I have no issues with Polars, DuckDB and Pandas to read the CSV file content into dataframe.
For DataFusion, I have challenges parsing the file, my codes are as follows:
uploaded_file = st.file_uploader("Choose a file")
Method 1:
from datafusion import SessionContext
ctx = SessionContext()
df_pl = ctx.read_csv(uploaded_file).to_polars()
Method 2:
from datafusion import SessionContext
ctx = SessionContext()
df_pl = ctx.read_csv(uploaded_file.getvalue()).to_polars()
Method 3:
from datafusion import SessionContext
ctx = SessionContext()
df_pl = ctx.read_csv(BytesIO(uploaded_file.getvalue())).to_polars()
Method 4:
from datafusion import SessionContext
ctx = SessionContext()
ctx.register_view('tbl', uploaded_file)
df_pl = ctx.table('tbl').to_polars()
Method 5:
from datafusion import SessionContext
ctx = SessionContext()
ctx.register_view('tbl', uploaded_file.getvalue())

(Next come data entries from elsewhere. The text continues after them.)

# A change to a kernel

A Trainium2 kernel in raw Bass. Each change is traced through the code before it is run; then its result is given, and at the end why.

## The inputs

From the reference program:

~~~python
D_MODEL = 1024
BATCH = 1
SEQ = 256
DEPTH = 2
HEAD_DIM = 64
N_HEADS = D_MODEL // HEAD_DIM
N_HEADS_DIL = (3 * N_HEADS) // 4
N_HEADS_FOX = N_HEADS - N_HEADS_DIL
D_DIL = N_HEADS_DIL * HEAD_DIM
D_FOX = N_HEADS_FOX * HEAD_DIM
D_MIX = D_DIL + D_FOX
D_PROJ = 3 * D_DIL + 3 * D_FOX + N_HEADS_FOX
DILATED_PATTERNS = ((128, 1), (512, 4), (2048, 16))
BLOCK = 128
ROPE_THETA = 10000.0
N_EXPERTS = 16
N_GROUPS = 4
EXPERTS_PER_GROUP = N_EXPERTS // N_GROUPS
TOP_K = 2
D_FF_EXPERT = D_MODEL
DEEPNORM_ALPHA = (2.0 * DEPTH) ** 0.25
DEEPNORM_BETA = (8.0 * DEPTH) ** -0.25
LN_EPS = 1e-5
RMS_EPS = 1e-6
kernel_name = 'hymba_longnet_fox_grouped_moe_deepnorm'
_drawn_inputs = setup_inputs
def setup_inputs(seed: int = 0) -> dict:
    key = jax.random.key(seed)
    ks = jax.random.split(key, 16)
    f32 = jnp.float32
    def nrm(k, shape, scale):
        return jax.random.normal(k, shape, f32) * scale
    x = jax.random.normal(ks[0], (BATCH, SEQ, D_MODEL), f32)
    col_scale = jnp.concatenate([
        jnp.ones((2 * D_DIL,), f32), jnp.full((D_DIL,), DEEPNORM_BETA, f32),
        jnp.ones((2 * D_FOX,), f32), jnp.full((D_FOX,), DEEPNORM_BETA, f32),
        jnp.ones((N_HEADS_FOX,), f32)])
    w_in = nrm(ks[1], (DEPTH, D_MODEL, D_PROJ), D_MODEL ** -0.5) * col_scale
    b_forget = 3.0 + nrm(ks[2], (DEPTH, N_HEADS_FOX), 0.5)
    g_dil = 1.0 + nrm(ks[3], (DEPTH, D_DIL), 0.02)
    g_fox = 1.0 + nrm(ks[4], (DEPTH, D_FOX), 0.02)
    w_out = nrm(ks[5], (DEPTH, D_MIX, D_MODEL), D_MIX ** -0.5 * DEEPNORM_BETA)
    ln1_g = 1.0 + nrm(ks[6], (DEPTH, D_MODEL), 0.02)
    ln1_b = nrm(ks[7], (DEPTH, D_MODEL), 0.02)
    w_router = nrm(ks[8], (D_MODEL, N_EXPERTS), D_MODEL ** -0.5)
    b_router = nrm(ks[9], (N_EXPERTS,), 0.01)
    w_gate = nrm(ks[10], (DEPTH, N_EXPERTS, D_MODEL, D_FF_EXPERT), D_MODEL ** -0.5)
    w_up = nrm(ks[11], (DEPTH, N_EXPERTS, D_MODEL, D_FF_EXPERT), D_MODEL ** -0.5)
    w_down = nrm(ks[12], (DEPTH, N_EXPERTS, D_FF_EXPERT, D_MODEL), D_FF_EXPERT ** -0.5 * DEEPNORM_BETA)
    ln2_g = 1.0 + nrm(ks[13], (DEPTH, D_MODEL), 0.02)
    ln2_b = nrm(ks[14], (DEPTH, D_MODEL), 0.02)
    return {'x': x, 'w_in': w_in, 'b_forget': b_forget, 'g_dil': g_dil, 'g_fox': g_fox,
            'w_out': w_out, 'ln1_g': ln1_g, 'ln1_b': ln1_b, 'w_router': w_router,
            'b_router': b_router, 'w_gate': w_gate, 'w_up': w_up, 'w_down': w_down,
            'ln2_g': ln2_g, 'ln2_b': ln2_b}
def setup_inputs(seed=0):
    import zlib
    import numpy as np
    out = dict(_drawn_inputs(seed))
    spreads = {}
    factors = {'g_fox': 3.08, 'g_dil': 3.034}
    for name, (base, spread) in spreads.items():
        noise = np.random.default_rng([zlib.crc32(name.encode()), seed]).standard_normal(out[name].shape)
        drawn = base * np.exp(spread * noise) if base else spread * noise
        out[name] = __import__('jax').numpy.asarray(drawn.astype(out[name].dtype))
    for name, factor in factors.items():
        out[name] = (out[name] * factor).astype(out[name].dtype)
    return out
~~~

df_pl = ctx.table('tbl').to_polars()
Method 6:
from datafusion import SessionContext
ctx = SessionContext()
df = ctx.read_csv(uploaded_file.getvalue())
ctx.register_view('tbl', df)
df_pl = ctx.sql('SELECT * FROM tbl').to_polars()
None of these parses my CSV file successfully. Any workaround?